*** Opening of Records provided ***

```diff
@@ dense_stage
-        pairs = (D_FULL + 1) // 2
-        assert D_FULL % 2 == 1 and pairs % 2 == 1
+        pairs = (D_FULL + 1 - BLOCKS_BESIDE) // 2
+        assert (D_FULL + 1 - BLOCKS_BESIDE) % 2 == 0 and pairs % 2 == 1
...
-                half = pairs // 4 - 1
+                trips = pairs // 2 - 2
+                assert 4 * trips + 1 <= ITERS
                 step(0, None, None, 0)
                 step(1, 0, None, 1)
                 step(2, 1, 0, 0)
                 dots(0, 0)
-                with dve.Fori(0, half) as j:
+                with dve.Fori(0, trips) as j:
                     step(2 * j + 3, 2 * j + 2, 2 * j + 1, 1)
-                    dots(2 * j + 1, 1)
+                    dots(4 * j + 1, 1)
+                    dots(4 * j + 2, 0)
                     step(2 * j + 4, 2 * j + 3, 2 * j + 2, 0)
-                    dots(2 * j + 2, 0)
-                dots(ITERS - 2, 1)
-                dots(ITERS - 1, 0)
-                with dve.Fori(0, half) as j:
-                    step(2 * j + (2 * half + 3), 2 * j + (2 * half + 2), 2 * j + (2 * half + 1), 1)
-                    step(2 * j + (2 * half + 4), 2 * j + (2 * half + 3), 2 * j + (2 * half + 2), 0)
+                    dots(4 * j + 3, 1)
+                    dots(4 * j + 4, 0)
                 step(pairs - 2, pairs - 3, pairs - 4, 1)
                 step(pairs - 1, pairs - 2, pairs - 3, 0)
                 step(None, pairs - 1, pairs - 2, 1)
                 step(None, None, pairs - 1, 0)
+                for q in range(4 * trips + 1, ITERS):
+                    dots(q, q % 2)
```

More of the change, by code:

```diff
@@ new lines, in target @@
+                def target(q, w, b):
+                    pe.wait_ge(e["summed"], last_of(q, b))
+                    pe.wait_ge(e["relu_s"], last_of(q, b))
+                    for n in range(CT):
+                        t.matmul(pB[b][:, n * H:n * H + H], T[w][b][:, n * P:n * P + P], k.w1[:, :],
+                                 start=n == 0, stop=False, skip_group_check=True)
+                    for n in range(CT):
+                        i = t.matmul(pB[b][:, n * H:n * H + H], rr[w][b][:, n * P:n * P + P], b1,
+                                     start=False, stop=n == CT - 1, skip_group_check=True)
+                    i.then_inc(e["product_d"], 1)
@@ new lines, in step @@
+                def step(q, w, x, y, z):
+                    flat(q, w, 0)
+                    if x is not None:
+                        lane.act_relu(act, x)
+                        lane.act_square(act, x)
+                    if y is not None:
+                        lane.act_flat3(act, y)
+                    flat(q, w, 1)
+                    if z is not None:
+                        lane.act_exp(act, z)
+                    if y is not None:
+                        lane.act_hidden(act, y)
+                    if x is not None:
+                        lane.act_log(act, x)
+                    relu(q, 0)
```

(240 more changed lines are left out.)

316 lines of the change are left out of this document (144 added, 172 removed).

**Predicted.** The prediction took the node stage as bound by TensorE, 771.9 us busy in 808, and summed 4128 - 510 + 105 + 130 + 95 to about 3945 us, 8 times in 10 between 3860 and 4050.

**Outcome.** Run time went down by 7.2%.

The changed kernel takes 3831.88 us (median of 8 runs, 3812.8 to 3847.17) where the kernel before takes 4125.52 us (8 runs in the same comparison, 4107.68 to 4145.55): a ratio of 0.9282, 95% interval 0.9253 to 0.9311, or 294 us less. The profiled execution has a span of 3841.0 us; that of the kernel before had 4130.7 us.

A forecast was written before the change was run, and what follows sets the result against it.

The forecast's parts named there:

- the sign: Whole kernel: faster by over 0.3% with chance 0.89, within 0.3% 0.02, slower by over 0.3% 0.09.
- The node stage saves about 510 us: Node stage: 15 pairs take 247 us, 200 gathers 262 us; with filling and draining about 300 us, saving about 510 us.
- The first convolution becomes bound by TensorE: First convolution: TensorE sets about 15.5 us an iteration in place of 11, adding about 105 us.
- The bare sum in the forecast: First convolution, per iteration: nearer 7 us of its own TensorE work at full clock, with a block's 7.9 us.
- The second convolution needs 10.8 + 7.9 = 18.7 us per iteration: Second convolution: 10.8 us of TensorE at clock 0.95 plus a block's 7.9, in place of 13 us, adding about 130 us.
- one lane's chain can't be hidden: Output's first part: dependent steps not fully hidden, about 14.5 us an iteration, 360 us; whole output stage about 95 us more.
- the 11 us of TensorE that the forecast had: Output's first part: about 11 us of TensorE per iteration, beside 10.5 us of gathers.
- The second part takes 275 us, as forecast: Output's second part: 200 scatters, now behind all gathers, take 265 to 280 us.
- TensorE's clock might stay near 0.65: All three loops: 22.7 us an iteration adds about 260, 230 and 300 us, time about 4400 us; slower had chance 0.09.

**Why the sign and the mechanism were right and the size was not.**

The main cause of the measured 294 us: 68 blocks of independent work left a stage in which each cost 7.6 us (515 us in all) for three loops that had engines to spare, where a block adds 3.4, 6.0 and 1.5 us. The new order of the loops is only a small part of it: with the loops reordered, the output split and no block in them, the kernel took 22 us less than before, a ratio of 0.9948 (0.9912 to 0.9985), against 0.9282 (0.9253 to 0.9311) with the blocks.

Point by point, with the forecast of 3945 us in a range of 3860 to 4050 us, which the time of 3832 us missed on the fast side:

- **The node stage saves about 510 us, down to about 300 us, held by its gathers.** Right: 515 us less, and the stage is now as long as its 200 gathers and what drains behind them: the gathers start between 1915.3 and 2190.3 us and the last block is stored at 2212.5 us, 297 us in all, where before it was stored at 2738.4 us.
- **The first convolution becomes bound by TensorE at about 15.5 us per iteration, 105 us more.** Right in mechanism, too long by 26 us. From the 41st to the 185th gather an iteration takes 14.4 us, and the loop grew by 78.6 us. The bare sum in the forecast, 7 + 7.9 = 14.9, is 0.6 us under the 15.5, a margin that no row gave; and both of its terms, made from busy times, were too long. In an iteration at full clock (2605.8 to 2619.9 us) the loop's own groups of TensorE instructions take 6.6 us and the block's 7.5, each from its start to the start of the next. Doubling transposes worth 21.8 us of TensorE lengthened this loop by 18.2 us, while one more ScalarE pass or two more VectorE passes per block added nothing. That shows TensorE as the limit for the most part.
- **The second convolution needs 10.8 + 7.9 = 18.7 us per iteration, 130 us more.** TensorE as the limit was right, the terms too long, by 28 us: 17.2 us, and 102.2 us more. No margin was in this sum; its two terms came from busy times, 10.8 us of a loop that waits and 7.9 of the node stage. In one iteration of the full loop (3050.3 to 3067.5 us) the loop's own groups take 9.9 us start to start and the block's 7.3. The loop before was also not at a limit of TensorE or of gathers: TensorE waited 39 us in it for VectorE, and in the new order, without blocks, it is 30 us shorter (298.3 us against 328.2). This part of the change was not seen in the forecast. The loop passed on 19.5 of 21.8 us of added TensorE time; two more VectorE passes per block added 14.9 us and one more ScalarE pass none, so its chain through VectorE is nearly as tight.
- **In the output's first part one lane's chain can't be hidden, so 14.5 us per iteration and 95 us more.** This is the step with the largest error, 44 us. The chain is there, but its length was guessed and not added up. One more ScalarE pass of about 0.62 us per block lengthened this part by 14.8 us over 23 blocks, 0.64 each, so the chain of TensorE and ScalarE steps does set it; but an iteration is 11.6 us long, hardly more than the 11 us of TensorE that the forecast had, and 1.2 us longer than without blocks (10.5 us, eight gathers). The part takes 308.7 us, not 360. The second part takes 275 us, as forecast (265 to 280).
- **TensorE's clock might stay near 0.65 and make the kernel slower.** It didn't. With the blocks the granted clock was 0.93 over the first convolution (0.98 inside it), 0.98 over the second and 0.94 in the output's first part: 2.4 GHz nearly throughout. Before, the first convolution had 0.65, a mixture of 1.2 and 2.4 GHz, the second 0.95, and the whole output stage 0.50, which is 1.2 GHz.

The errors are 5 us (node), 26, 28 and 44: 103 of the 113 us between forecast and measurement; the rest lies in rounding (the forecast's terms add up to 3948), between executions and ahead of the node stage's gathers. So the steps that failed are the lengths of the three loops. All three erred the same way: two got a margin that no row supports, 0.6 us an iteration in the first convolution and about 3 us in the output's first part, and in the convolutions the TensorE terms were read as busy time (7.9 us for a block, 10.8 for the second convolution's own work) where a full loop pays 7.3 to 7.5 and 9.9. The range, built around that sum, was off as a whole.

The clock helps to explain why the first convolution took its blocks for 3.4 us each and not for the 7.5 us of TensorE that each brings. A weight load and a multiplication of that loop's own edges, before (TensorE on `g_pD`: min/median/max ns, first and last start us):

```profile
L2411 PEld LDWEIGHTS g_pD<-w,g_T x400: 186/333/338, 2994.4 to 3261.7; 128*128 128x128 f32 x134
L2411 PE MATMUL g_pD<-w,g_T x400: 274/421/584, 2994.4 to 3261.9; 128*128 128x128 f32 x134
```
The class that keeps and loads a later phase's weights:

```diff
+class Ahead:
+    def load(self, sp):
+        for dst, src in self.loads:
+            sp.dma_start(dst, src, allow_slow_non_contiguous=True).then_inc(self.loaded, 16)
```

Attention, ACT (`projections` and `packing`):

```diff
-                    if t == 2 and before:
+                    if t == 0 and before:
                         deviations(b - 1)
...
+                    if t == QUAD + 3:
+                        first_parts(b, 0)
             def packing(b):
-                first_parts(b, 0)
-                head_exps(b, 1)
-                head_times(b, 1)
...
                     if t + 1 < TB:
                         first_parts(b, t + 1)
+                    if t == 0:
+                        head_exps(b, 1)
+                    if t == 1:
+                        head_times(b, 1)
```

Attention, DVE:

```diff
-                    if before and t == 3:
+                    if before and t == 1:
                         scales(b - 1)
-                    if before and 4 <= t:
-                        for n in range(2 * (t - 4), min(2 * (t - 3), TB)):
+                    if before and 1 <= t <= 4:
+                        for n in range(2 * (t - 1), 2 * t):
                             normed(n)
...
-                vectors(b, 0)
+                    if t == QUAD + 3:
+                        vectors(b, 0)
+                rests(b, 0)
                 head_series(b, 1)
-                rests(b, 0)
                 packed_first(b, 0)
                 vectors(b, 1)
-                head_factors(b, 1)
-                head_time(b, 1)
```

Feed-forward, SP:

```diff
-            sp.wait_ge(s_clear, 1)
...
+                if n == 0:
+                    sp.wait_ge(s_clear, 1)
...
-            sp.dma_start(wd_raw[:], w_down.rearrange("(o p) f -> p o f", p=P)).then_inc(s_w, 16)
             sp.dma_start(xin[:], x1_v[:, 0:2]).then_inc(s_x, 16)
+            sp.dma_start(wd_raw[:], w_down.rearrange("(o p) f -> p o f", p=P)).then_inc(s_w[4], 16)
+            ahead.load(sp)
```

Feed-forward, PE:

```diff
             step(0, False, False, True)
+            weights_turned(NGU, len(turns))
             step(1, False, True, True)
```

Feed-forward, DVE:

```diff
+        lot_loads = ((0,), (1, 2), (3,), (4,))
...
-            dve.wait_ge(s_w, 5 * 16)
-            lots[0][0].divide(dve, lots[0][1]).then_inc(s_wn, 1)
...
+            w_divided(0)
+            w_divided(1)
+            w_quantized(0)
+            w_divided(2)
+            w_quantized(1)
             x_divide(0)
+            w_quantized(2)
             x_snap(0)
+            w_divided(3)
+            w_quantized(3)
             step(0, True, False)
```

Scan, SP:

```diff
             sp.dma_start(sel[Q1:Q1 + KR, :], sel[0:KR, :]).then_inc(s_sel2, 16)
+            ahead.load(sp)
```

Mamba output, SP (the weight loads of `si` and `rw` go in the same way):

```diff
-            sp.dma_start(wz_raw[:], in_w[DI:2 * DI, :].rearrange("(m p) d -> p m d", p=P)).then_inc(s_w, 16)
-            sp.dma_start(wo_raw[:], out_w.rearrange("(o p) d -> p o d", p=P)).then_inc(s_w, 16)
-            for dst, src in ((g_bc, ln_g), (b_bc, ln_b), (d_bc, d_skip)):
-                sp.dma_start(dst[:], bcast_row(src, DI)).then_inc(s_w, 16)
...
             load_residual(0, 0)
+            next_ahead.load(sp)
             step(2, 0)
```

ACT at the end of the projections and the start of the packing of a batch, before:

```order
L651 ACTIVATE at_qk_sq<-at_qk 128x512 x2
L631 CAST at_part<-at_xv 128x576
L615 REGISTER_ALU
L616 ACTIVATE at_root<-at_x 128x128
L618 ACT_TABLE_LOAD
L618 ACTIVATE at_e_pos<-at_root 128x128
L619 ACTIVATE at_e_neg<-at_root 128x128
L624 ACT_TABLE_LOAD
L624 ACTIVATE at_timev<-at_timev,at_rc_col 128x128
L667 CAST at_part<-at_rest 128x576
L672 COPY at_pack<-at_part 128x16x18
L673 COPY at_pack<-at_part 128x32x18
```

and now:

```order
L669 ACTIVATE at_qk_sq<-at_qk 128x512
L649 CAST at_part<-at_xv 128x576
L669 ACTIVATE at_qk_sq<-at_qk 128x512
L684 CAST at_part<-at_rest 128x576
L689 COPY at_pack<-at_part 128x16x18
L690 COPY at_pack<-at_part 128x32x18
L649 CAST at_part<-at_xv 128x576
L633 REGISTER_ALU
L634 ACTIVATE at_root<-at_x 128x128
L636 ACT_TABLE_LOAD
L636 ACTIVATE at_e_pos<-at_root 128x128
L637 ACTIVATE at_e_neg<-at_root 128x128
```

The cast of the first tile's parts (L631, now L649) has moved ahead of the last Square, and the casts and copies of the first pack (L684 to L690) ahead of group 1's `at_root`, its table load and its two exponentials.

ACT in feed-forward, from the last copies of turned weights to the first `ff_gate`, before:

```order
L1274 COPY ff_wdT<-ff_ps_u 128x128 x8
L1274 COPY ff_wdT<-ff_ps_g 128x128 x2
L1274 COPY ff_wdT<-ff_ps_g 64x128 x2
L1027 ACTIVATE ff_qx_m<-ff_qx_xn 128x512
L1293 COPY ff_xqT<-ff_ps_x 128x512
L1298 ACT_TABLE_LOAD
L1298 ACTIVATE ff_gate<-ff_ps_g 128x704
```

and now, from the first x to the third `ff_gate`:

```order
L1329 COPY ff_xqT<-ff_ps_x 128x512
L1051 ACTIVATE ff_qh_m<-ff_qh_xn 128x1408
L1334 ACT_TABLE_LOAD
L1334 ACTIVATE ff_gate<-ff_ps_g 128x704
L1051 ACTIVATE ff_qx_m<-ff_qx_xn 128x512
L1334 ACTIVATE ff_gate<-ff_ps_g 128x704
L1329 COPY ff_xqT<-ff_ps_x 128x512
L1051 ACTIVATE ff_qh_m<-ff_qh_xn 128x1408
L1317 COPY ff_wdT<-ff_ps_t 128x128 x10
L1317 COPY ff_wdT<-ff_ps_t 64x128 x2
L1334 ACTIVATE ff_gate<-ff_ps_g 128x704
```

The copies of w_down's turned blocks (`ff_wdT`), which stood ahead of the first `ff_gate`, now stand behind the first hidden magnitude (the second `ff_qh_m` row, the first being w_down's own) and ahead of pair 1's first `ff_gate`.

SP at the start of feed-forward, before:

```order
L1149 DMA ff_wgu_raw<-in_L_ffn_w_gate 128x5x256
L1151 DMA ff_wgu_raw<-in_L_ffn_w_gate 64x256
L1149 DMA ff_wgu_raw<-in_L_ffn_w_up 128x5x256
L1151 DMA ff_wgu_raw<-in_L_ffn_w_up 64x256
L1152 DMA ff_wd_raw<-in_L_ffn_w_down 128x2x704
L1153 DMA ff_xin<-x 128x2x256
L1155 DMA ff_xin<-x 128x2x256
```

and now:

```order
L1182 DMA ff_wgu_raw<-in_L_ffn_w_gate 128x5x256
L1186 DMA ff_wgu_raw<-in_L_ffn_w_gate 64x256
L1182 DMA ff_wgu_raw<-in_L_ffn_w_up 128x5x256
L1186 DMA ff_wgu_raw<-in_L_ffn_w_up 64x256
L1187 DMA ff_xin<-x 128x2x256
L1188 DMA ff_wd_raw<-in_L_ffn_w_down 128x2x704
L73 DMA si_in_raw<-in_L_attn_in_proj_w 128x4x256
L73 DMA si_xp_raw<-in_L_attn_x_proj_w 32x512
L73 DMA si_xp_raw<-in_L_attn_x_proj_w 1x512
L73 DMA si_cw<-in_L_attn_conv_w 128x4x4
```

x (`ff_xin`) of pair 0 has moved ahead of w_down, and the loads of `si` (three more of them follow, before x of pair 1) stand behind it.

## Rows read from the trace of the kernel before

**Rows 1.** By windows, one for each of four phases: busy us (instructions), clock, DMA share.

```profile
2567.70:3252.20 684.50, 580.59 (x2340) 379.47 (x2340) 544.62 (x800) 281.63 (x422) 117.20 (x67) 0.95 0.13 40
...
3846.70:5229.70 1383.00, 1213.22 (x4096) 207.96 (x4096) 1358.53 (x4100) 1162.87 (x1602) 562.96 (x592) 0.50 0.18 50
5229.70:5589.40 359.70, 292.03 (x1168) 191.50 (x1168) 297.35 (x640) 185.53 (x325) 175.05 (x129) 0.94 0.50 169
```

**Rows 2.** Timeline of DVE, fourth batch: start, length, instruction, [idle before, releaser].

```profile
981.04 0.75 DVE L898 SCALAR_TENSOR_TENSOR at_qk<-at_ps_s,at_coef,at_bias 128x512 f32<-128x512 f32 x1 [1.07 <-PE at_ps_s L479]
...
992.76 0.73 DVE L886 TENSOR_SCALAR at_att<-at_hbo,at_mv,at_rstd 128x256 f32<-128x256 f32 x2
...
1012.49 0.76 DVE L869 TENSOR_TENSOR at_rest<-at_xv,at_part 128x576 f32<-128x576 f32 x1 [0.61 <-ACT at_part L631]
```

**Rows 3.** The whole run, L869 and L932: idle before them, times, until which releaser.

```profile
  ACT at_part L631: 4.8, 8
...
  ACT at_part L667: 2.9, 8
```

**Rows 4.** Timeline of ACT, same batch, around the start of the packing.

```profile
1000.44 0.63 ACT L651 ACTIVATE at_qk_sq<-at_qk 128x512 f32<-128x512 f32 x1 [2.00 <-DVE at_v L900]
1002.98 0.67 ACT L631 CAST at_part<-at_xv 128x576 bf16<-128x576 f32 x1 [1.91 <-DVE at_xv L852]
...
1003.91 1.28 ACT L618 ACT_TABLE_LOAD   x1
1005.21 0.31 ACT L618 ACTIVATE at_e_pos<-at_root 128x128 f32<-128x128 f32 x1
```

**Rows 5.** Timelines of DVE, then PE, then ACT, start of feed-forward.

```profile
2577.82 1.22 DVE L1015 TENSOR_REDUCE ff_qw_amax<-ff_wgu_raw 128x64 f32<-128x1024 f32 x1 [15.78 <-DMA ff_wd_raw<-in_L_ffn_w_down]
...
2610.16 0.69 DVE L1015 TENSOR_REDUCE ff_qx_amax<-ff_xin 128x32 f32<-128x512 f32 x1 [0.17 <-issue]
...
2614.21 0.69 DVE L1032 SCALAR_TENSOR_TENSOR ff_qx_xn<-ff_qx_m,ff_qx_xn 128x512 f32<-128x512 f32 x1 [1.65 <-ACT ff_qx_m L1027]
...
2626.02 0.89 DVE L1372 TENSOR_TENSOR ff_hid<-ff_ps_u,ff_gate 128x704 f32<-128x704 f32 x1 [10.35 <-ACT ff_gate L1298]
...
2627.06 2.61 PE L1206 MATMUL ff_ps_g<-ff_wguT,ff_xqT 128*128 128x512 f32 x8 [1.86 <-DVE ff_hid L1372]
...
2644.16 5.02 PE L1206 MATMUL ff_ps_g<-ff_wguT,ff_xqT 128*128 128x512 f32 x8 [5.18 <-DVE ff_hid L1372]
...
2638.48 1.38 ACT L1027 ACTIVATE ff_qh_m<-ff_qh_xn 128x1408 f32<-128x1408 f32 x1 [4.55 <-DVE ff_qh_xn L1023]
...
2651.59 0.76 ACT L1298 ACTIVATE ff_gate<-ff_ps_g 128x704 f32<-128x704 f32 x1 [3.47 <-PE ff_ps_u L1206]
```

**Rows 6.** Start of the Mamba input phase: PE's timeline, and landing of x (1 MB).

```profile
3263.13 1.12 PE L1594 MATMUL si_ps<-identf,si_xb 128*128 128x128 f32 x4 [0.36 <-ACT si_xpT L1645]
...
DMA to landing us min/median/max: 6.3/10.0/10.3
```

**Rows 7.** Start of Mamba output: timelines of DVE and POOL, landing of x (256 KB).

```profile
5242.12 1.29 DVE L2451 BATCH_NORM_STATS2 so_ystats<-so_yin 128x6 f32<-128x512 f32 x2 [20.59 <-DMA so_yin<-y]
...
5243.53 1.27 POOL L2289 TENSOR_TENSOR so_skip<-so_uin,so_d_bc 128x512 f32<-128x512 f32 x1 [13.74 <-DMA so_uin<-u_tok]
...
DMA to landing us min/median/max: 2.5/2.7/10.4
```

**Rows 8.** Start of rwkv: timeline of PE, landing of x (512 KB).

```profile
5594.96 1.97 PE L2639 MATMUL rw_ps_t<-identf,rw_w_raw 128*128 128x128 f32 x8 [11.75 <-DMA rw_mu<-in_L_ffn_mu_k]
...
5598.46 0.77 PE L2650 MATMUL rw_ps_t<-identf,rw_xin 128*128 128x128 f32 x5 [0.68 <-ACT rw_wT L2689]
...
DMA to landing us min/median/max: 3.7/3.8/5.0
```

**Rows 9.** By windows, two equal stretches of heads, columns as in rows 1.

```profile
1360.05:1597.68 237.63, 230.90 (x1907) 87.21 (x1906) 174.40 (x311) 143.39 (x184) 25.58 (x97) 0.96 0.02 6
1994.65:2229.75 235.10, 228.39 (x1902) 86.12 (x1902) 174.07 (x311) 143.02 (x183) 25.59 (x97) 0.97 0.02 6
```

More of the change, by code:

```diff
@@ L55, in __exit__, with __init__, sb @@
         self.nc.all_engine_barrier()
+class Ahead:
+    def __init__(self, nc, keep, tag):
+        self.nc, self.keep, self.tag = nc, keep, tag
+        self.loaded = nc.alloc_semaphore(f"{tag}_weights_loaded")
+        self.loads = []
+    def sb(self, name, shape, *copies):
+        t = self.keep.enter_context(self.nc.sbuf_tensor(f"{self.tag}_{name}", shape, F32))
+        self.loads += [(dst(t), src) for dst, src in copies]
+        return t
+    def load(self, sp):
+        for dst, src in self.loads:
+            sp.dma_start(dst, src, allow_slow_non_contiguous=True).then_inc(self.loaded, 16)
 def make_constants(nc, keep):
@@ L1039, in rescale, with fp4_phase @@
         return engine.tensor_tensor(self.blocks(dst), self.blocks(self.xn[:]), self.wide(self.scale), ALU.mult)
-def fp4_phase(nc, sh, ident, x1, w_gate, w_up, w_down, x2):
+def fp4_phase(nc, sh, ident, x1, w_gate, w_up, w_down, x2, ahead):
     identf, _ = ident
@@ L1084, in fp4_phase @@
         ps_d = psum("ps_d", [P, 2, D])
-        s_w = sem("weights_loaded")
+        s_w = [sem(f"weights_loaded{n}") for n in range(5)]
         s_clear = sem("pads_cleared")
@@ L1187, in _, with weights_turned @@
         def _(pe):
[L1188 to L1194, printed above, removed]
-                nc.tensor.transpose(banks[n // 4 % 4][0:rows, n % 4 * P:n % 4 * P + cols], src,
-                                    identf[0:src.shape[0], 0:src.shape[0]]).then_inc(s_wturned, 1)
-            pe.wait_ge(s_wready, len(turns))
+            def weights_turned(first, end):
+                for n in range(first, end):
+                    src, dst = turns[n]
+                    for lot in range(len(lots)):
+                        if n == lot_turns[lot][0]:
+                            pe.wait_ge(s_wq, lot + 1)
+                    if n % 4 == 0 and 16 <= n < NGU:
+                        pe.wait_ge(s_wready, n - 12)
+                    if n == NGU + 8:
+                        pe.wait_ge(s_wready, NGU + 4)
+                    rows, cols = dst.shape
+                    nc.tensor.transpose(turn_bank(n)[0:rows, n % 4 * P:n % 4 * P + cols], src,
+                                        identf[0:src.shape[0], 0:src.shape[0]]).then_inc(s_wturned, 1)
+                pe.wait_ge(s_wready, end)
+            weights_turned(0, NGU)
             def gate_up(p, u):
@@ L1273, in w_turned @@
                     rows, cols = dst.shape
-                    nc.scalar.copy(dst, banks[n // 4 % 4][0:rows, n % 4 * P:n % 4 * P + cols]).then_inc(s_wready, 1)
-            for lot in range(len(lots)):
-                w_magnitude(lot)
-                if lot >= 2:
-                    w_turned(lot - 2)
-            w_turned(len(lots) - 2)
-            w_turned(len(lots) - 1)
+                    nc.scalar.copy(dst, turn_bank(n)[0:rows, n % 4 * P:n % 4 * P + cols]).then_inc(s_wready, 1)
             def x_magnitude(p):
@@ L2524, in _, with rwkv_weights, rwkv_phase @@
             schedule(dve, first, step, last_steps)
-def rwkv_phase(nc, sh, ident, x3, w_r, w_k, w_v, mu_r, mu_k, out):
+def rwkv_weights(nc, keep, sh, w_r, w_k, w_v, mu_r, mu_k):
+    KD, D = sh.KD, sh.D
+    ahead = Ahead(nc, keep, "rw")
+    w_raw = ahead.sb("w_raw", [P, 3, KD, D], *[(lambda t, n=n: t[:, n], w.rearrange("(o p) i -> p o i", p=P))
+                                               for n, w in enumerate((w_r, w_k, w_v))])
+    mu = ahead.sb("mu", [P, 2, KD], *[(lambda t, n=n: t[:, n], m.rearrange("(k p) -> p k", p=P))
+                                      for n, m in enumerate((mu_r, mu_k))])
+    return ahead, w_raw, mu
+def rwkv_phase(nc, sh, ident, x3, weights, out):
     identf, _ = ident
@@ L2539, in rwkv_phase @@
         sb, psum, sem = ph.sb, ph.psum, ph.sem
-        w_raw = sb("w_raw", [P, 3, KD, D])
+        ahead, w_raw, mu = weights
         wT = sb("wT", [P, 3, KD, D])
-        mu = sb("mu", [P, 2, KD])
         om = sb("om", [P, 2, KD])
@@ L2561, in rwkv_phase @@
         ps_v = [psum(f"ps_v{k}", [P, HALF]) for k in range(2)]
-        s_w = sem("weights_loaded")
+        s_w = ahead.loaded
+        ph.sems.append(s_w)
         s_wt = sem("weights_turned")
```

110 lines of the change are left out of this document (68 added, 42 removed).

*** Close of Records provided ***

About this task:
From the entries above, copy out every line where the string "what" appears.

Result of this task:
A forecast was written before the change was run, and what follows sets the result against it.
- **The node stage saves about 510 us, down to about 300 us, held by its gathers.** Right: 515 us less, and the stage is now as long as its 200 gathers and what drains behind them: the gathers start between 1915.3 and 2190.3 us and the last block is stored at 2212.5 us, 297 us in all, where before it was stored at 2738.4 us.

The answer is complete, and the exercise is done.